Question 112: Hemorrhagic infarction is seen in all except:

A. Venous thrombosis
B. Thrombosis
C. Septicemia (Correct Answer)
D. Embolism

Explanation: Infarction is categorized into two types based on the color of the lesion: **White (Anemic)** and **Red (Hemorrhagic)** [1]. **Why Septicemia is the correct answer:** Septicemia refers to the presence of pathogenic bacteria or their toxins in the blood. While it can lead to **septic infarcts** (where an infarct becomes an abscess), septicemia itself is a systemic inflammatory state and not a primary mechanism for hemorrhagic infarction. Hemorrhagic infarcts require a specific vascular setup where blood can pool or re-enter a necrotic area, which is not the pathophysiology of septicemia. **Analysis of other options (Causes of Hemorrhagic Infarcts):** * **Venous Thrombosis (Option A):** This is a classic cause.
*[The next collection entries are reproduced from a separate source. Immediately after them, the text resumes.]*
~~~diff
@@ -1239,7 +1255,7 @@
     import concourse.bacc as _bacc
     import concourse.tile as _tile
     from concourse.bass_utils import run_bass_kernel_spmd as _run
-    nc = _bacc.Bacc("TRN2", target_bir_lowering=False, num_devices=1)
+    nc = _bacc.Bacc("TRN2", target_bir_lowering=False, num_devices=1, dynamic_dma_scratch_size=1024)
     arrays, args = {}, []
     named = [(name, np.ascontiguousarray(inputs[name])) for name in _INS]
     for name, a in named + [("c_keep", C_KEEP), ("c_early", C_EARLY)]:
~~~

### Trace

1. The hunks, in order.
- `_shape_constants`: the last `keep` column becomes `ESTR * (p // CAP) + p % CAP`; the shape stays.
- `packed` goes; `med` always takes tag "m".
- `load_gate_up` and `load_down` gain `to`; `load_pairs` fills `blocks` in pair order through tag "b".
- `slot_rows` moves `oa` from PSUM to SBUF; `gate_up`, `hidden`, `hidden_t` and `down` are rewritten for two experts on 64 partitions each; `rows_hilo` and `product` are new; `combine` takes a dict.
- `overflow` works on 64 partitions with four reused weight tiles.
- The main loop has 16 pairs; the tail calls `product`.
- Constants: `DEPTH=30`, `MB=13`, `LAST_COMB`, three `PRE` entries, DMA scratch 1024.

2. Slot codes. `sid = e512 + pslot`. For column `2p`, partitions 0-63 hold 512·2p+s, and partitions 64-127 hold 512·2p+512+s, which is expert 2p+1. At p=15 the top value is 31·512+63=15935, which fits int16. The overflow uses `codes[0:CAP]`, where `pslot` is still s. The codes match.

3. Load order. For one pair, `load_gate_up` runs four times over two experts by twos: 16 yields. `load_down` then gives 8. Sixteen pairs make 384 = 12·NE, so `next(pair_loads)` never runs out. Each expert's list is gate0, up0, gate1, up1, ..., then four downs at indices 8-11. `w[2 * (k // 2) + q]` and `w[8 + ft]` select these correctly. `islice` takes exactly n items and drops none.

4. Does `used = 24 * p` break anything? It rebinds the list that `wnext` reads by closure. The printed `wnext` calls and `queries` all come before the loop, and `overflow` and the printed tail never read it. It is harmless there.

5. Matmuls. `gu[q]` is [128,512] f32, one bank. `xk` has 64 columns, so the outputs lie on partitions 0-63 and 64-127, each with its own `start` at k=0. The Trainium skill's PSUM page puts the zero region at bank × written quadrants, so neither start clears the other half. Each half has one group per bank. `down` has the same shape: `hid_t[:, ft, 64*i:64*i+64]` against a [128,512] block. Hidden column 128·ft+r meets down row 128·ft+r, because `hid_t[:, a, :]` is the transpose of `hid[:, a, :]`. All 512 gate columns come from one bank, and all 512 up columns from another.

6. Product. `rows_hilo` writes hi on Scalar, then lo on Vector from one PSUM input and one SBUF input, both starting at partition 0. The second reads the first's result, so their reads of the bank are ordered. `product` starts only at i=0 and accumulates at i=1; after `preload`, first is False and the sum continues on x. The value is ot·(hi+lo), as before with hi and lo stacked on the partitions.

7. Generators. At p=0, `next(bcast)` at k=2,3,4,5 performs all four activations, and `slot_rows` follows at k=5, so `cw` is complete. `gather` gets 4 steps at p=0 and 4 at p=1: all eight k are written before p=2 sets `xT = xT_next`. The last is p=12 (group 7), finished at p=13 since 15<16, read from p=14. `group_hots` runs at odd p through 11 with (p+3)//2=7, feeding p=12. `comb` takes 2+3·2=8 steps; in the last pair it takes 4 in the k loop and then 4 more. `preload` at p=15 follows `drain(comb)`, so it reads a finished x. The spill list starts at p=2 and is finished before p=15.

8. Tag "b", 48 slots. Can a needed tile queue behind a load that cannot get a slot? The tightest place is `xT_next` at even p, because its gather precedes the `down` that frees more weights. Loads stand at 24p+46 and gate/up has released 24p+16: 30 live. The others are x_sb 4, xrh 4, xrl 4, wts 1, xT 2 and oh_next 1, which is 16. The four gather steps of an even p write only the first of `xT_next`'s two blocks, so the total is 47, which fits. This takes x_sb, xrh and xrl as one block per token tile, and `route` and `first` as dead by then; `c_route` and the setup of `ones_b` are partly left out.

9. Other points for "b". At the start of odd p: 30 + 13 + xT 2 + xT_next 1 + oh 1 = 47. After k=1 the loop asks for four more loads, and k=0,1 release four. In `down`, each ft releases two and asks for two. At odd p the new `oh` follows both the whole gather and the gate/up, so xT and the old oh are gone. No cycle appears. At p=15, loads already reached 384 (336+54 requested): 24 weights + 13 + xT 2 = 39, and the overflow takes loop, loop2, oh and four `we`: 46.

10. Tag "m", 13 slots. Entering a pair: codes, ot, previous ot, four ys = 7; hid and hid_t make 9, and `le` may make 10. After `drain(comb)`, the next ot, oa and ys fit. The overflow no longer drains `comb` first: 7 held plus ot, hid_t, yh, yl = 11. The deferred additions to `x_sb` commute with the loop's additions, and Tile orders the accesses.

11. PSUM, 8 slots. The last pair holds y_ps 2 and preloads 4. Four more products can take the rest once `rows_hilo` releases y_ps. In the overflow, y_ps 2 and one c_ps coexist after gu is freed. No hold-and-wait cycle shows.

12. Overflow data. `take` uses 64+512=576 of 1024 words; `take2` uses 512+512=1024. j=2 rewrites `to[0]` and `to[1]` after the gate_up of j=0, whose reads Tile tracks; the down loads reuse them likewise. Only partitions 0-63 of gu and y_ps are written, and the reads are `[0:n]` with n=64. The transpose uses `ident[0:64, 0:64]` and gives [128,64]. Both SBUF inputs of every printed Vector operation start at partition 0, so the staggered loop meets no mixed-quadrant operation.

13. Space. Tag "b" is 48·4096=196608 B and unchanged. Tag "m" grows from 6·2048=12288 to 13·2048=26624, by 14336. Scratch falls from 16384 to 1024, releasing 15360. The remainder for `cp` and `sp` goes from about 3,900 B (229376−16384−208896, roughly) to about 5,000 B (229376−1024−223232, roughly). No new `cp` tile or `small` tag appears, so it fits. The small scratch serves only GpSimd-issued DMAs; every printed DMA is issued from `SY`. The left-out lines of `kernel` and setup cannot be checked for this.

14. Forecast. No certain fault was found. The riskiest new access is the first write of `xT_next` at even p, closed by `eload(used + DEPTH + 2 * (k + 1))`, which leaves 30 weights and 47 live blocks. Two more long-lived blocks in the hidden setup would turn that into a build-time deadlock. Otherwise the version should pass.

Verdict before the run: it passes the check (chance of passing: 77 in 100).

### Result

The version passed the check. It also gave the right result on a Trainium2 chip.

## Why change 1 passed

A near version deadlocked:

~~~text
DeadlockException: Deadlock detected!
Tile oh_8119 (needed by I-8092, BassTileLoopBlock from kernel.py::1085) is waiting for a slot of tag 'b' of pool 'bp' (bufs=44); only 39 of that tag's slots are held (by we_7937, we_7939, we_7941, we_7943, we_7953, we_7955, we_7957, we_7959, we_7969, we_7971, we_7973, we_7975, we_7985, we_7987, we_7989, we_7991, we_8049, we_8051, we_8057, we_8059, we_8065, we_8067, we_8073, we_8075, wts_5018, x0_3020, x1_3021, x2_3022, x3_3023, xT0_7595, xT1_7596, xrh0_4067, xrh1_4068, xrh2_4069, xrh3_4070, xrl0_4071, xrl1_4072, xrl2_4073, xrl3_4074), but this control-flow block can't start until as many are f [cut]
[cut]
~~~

When the venous drainage of an organ (e.g., testis or ovary) is blocked, blood cannot exit, leading to intense congestion and subsequent hemorrhage into the necrotic tissue [1]. * **Embolism (Option D):** Emboli typically cause hemorrhagic infarcts in organs with **dual blood supply** (like the lungs) or **loose tissues** [1], [2]. When an embolus blocks one artery, the secondary supply continues to pump blood into the necrotic area, causing it to turn red. * **Thrombosis (Option B):** While arterial thrombosis often causes white infarcts in solid organs, it causes hemorrhagic infarcts in tissues that are loose or have undergone **reperfusion** (where blood flow is restored to a previously ischemic/thrombosed area) [1]. **NEET-PG High-Yield Pearls:** 1. **Red (Hemorrhagic) Infarcts** occur in: * Loose tissues (Lungs) * Tissues with dual circulation (Lungs, Small Intestine) * Tissues previously congested by venous outflow obstruction [1] * When flow is restored to a site of previous arterial occlusion (Reperfusion injury) [1]. 2. **White (Anemic) Infarcts** occur in solid organs with end-arterial circulation (Heart, Spleen, Kidney) [1]. 3. **Mnemonic:** "Red is Loose/Dual, White is Solid." **References:** [1] Kumar V, Abbas AK, et al.. Robbins and Cotran Pathologic Basis of Disease. 9th ed. Hemodynamic Disorders, Thromboembolic Disease, and Shock, p. 140. [2] Kumar V, Abbas AK, et al.. Robbins and Cotran Pathologic Basis of Disease. 9th ed. Hemodynamic Disorders, Thromboembolic Disease, and Shock, pp. 137-138.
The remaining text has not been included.